Let $X$ be a topological space and $\mathcal M(X)$ the space of all finite signed Borel measures on $X$. For $\nu \in \mathcal M(X)$, let $(\nu^+, \nu^-)$ be its Jordan decomposition, and $|\nu| := \nu^+ + \nu^-$ its associated variation. We endow $\mathcal M(X)$ with the total variation norm $[\cdot]$ defined by $[\nu] := |\nu|(X)$. Then $(\mathcal M(X), [\cdot])$ is a Banach space.
- A subset $M$ of $\mathcal M(X)$ is said to tight if for every $\varepsilon>0$ there is a compact subset $K$ of $X$ such that $\sup_{\nu \in M}| \nu| (X \setminus K) <\varepsilon$.
- A subset $M$ of $\mathcal M(X)$ is said to bounded if $\sup_{\nu \in M} [\nu] <\infty$.
Then I come across this version of Prokhorov's theorem from this French Wikipedia page.
Theorem: Let $X$ be completely regular and $M$ a subset of $\mathcal M (X)$.

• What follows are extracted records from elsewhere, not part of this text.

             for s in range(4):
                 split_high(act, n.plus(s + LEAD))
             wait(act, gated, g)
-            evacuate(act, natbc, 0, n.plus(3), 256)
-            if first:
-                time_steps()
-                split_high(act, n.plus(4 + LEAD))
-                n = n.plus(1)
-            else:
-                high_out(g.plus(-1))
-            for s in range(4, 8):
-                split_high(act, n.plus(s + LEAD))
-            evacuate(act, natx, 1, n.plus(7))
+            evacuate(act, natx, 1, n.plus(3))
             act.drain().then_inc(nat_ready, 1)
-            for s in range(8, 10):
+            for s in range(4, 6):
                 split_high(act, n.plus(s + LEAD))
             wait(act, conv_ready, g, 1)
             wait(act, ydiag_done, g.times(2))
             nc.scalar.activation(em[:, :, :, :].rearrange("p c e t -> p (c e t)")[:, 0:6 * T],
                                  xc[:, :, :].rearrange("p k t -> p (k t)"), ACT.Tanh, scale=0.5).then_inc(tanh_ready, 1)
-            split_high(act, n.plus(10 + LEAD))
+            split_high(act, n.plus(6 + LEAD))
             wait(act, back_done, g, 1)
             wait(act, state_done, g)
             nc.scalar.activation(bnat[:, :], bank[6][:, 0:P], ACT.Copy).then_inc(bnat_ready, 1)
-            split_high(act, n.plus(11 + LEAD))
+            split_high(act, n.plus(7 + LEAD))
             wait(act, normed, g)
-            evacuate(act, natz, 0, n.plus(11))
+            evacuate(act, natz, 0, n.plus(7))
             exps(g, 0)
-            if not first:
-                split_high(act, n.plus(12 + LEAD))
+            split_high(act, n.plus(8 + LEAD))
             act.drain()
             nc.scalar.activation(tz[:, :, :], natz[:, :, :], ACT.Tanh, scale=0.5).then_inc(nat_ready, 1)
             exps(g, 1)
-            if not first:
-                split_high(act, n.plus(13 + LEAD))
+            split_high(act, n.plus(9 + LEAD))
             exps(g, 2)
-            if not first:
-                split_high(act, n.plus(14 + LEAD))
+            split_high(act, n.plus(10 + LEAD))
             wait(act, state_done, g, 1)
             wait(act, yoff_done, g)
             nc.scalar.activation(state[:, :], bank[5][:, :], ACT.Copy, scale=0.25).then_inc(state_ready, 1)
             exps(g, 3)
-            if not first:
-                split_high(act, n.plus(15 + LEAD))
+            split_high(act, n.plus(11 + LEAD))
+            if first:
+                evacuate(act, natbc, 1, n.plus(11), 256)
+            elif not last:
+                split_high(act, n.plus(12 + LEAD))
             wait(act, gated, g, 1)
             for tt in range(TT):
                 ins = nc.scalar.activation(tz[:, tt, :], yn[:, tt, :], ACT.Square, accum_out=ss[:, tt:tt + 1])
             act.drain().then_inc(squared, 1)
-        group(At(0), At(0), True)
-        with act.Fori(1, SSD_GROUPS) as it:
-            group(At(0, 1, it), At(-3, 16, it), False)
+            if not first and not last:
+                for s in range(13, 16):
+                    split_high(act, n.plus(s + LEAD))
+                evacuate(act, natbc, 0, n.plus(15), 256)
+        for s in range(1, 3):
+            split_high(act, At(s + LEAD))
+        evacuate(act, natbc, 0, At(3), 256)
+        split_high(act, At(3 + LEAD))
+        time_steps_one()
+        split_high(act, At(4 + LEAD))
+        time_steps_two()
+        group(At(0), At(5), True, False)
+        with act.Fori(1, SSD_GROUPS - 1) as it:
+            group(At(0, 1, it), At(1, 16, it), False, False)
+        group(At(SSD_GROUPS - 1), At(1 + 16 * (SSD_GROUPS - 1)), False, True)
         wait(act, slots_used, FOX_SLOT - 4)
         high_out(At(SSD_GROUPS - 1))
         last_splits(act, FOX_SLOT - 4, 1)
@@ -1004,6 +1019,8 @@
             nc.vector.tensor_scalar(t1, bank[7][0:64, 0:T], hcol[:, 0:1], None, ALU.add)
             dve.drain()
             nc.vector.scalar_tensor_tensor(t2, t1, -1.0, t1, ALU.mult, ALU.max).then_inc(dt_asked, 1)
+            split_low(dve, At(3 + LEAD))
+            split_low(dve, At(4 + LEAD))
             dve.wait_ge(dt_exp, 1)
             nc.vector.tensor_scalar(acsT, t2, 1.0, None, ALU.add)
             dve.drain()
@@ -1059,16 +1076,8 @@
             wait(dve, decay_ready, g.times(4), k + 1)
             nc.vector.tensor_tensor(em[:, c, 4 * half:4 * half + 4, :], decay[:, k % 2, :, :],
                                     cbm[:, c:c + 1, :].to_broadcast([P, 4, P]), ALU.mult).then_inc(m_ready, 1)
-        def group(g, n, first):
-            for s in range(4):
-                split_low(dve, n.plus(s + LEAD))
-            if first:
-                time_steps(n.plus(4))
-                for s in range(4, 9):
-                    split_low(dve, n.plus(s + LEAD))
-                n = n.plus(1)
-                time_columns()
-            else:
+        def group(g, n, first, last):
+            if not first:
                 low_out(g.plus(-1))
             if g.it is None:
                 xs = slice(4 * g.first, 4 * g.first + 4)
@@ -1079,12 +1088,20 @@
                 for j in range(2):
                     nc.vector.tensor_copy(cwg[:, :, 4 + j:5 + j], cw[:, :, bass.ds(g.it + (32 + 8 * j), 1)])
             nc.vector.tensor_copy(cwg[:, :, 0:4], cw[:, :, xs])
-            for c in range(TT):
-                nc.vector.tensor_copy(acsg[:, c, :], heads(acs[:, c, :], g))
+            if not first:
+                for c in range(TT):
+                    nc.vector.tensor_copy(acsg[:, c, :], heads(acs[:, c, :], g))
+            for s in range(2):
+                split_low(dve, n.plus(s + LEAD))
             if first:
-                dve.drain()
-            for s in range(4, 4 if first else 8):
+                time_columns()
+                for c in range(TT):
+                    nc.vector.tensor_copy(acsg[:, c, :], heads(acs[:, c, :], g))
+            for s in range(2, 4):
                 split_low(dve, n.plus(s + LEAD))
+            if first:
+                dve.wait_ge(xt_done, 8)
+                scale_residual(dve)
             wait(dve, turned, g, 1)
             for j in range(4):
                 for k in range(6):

- If $M$ tight and bounded, then the closure of $M$ in $\sigma(\mathcal M (X), \mathcal C_b(X))$ is sequentially compact.
- If $X$ is locally compact (or Polish) and the closure of $M$ in $\sigma(\mathcal M (X), \mathcal C_b(X))$ sequentially compact, then $M$ is tight and bounded.
This is very general. In Onno van Gaans's lecture note Probability measures on metric spaces, for (1.) to hold, it is assumed further that $X$ is separable.
Could you confirm if above theorem with such a great generality is indeed true? If yes, could you please provide a reference.